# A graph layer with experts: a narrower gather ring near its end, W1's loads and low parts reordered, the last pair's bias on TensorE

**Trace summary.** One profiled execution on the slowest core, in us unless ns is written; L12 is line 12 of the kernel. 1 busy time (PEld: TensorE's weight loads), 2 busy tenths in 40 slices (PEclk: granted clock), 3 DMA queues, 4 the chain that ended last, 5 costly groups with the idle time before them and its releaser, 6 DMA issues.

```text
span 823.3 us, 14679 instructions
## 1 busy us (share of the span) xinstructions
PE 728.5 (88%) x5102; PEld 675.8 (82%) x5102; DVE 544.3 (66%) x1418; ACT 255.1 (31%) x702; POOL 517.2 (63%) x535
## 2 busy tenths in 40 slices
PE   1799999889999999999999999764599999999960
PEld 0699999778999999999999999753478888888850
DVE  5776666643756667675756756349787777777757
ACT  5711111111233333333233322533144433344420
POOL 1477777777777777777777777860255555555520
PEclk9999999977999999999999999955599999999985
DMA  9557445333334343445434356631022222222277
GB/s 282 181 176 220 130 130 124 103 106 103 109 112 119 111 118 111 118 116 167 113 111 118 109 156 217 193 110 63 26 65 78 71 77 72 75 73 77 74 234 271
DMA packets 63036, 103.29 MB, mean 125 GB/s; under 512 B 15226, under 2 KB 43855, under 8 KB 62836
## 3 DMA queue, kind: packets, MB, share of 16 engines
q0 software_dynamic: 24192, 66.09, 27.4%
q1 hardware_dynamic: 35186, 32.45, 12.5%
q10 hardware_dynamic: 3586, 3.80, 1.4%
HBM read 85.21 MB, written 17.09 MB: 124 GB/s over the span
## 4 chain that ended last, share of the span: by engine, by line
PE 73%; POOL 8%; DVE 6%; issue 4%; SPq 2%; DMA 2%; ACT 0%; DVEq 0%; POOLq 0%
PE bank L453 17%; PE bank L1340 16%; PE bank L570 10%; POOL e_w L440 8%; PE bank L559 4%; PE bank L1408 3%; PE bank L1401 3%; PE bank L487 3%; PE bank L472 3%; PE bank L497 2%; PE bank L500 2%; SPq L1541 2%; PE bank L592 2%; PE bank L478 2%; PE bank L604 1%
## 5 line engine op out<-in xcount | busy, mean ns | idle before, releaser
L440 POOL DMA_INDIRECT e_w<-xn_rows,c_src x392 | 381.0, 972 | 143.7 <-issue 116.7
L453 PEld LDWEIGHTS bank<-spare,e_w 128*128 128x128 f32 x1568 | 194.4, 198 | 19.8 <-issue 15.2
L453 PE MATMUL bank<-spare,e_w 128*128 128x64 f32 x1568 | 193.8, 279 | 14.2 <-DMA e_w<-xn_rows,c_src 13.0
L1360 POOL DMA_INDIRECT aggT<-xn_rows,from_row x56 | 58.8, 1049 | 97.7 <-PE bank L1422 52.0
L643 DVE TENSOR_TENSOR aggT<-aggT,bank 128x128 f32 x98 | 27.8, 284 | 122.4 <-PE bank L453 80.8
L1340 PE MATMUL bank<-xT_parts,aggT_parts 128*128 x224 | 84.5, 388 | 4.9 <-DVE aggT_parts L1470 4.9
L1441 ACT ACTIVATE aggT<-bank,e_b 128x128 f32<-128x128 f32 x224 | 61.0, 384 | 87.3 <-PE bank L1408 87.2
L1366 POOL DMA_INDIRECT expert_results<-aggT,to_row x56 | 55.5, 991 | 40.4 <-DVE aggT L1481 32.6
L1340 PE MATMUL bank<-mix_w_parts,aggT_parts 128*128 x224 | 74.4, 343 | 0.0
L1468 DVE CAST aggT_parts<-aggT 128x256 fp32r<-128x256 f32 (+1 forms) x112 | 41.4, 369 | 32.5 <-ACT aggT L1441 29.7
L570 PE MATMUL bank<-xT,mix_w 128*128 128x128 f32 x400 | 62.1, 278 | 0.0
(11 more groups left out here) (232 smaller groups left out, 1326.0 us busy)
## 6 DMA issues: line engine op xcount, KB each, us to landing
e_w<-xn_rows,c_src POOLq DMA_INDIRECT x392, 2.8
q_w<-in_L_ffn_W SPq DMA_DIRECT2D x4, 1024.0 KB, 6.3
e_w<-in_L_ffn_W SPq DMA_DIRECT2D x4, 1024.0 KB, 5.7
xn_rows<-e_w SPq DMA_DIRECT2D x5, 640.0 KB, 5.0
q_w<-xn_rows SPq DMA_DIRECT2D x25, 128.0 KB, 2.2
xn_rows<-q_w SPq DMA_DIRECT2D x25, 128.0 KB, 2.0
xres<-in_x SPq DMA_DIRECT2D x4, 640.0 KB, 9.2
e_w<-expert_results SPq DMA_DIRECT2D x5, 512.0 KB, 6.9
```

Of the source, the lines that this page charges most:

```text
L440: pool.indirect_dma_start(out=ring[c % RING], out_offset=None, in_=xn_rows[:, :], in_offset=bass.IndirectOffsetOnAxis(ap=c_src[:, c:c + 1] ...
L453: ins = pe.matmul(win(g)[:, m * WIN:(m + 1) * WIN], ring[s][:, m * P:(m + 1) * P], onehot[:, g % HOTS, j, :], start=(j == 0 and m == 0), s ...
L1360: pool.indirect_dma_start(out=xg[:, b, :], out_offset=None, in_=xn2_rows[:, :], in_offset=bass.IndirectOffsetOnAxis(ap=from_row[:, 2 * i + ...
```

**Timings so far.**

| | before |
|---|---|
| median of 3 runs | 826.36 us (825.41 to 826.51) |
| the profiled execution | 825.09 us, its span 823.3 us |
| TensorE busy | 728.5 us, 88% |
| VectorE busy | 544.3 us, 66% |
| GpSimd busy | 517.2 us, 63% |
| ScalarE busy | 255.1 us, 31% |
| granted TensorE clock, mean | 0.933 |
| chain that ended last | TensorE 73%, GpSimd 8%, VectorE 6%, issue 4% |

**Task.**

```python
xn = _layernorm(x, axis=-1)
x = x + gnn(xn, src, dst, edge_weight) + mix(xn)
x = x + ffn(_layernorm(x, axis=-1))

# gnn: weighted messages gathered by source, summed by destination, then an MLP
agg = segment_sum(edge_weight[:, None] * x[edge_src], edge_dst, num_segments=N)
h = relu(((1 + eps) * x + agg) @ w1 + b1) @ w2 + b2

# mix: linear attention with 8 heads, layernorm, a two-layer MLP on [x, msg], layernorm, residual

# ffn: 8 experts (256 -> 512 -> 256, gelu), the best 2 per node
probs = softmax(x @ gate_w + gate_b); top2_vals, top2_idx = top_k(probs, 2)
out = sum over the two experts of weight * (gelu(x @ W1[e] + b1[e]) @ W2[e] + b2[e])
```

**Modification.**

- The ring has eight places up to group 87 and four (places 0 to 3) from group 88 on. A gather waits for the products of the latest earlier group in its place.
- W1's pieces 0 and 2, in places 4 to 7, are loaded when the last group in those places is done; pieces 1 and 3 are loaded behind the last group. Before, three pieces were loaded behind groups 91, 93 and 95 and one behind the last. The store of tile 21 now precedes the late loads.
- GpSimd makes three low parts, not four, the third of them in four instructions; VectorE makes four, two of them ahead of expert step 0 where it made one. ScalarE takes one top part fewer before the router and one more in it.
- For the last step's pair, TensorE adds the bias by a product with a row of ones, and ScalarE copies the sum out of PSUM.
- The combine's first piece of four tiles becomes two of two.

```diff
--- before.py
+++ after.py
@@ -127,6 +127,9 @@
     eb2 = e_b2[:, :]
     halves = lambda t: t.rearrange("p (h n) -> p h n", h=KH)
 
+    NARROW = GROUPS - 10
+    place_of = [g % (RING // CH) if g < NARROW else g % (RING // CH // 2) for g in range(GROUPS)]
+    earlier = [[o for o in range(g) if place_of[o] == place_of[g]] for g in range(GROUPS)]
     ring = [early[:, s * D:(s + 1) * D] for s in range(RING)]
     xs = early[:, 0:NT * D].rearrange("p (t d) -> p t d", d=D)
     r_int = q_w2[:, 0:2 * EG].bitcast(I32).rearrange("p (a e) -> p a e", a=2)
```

┄┄┄┄┄┄

** Task details **
Starting at the first line of the records above, please copy each line exactly until you reach the line containing "6 DMA issues.". Include that line and stop there.

** Reply to the task **
# A graph layer with experts: a narrower gather ring near its end, W1's loads and low parts reordered, the last pair's bias on TensorE

**Trace summary.** One profiled execution on the slowest core, in us unless ns is written; L12 is line 12 of the kernel. 1 busy time (PEld: TensorE's weight loads), 2 busy tenths in 40 slices (PEclk: granted clock), 3 DMA queues, 4 the chain that ended last, 5 costly groups with the idle time before them and its releaser, 6 DMA issues.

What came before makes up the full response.